Single-cell RNA sequencing (scRNA-seq) is a powerful tool to study heterogeneity and dynamic changes in cell populations. Clustering scRNA-seq is essential in identifying new cell types and studying their characteristics. University of Pennsylvania researchers developed CellBIC (single Cell BImodal Clustering) to cluster scRNA-seq data based on modality in the gene expression distribution. Compared with classical bottom-up approaches that rely on a distance metric, CellBIC performs hierarchical clustering in a top-down manner. CellBIC outperformed the bottom-up hierarchical clustering approach and other recently developed clustering algorithms while maintaining the hierarchical structure of cells. Importantly, CellBIC identifies type 2 diabetes and age specific β cell signatures characterized by SIX3 and CDH2, respectively.

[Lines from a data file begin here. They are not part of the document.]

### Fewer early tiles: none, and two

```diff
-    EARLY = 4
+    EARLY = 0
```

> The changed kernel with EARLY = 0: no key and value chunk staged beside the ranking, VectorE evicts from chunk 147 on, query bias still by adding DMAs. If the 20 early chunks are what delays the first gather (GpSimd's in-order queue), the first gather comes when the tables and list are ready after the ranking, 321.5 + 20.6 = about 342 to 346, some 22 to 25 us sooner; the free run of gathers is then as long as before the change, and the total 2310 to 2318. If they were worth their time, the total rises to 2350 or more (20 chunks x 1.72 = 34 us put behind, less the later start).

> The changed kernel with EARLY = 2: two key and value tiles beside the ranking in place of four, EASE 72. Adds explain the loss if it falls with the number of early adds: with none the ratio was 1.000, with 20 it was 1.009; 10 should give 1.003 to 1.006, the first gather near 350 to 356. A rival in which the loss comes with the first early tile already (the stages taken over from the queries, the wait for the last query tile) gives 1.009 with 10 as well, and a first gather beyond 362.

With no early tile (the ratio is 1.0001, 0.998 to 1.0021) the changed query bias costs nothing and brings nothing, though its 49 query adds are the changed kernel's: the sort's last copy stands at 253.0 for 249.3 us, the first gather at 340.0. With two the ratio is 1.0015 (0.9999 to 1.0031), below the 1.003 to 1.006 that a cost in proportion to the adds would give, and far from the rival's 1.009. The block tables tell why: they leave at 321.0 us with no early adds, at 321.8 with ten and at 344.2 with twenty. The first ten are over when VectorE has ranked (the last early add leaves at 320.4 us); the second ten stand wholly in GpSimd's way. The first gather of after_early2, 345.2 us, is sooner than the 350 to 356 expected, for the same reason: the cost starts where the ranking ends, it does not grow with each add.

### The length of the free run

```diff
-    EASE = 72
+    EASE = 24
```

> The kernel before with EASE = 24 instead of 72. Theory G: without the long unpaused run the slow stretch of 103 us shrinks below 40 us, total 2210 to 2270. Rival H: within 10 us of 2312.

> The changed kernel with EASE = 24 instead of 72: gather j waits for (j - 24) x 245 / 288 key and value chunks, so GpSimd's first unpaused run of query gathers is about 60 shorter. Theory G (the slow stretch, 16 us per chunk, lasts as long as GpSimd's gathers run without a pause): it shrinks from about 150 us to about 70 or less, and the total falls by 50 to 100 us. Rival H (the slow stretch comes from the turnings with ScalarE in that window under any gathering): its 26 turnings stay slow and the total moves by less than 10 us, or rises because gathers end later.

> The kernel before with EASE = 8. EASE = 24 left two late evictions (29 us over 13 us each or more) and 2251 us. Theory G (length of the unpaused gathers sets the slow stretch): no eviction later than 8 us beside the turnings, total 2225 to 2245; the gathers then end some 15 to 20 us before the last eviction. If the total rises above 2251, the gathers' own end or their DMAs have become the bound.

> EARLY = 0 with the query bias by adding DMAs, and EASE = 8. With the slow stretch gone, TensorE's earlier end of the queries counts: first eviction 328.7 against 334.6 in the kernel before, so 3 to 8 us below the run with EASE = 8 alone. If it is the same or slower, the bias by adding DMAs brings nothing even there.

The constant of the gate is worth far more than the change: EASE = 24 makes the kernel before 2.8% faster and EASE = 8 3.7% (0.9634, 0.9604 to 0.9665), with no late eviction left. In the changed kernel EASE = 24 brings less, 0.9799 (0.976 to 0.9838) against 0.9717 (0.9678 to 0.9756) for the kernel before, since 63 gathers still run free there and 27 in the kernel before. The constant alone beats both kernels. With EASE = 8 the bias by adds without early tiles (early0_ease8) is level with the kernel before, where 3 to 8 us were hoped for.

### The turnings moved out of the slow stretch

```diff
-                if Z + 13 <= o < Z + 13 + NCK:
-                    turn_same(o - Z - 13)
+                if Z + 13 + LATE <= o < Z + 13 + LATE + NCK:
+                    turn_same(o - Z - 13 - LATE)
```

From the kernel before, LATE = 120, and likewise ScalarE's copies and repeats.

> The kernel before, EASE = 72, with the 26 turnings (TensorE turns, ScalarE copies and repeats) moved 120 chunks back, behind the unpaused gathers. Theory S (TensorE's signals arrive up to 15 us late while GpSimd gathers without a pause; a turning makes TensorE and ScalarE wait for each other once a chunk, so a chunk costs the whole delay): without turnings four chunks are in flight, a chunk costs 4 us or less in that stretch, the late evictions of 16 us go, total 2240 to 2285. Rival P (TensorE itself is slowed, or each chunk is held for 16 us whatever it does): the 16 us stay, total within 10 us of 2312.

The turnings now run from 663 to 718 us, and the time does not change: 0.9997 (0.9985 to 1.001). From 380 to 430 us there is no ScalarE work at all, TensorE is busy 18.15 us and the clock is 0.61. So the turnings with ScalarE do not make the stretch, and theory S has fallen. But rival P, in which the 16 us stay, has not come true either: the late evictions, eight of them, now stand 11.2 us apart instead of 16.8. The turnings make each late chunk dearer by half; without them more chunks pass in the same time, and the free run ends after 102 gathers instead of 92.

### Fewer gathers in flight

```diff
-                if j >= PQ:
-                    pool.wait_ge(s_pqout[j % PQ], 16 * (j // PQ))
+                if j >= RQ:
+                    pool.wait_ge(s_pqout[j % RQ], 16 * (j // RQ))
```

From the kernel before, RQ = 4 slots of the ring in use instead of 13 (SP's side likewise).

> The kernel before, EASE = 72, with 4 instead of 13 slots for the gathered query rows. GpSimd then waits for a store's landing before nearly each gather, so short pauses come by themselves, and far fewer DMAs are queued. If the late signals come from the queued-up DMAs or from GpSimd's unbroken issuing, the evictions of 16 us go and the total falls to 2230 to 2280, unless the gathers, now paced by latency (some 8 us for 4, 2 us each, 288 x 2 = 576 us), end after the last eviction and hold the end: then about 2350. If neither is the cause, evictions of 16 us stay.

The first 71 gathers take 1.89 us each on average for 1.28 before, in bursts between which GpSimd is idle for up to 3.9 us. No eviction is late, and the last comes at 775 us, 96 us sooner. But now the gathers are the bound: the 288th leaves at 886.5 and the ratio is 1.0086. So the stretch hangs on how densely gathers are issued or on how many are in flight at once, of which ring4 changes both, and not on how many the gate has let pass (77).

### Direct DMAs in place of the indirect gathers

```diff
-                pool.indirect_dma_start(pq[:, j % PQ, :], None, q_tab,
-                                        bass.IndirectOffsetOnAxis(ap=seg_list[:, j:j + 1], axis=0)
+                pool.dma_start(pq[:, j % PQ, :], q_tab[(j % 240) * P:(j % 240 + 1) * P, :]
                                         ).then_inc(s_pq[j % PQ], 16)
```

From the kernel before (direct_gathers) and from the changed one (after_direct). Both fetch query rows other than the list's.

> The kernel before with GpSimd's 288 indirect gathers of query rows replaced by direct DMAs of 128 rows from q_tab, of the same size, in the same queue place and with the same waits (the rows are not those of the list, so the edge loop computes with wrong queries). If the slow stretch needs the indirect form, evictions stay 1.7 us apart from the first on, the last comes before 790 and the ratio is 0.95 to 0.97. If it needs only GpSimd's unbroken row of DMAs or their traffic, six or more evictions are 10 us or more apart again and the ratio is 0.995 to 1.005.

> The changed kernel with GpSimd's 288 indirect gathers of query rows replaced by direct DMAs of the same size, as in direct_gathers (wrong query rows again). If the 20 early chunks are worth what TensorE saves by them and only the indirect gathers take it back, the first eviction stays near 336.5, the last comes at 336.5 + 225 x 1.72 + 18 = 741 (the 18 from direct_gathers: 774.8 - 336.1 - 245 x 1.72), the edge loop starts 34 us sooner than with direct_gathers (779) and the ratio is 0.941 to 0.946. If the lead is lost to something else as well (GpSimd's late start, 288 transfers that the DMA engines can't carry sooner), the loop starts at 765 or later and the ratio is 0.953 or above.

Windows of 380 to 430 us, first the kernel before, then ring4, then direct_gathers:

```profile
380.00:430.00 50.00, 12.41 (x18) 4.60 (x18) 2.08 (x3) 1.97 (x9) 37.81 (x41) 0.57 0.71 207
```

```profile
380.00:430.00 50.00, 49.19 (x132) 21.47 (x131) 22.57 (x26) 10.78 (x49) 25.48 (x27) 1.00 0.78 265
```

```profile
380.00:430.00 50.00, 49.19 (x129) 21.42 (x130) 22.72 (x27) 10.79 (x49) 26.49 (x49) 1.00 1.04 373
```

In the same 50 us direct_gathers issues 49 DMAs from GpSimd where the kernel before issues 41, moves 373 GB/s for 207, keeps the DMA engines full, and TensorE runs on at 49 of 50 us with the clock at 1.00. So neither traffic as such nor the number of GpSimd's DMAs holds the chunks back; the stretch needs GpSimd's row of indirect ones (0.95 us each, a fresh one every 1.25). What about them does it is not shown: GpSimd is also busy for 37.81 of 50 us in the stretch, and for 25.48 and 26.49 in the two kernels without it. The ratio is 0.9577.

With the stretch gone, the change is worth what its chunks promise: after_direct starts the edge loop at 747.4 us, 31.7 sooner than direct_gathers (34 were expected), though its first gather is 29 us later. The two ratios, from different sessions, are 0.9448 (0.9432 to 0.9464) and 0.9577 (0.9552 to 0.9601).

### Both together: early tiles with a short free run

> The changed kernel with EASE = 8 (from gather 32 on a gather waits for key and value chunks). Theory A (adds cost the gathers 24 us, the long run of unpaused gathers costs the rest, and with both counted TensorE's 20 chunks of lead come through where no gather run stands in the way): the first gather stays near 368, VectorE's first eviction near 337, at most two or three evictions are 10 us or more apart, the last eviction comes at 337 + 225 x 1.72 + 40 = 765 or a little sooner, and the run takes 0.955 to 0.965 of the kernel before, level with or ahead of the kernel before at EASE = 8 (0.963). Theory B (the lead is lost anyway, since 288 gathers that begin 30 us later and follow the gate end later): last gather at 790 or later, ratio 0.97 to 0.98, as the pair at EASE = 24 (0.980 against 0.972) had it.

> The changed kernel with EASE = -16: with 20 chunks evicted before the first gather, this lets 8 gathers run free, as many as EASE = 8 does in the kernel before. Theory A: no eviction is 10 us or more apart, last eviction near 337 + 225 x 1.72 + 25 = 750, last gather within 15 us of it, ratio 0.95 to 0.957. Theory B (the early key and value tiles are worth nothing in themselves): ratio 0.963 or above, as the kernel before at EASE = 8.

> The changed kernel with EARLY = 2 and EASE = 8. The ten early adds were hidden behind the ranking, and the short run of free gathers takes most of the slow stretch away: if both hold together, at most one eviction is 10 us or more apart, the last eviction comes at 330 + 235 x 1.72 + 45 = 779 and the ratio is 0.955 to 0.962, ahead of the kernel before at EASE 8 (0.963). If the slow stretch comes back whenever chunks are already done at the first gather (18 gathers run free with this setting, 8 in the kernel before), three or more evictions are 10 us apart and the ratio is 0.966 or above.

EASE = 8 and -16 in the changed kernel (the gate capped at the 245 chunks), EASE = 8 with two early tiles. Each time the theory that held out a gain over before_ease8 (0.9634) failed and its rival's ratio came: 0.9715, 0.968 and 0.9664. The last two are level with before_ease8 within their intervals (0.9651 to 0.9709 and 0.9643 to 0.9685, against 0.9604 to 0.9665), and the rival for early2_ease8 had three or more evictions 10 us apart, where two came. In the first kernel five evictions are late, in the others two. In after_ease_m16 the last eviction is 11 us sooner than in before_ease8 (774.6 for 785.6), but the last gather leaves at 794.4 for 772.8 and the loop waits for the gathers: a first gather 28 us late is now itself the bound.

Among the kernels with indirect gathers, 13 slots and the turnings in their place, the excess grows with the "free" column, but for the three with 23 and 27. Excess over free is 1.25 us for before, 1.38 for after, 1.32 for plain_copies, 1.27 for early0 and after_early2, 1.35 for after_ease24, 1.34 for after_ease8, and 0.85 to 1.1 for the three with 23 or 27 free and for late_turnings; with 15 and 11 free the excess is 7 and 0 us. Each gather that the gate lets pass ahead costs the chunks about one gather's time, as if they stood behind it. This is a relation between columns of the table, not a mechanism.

CellBIC implements top-down hierarchical clustering using bimodal pattern
(A) Step 1: Boolean membership is obtained using a Gaussian mixture model. (B) Step 2: A gene group is selected based on the Boolean membership. Only genes observed in one mode significantly are included. (C) Step 3: A membership matrix is obtained using the selected gene set. Cells are divided into two groups based on the membership matrix. (D) A top-down clustering is performed by applying A-C recursively. (E) A membership matrix obtained by CellBIC when using human pancreatic α and β cells (3). (F) A classical bottom-up hierarchical clustering using human pancreatic α and β cells (3). The point to cut the tree is not well defined for the bottom-up hierarchical clustering.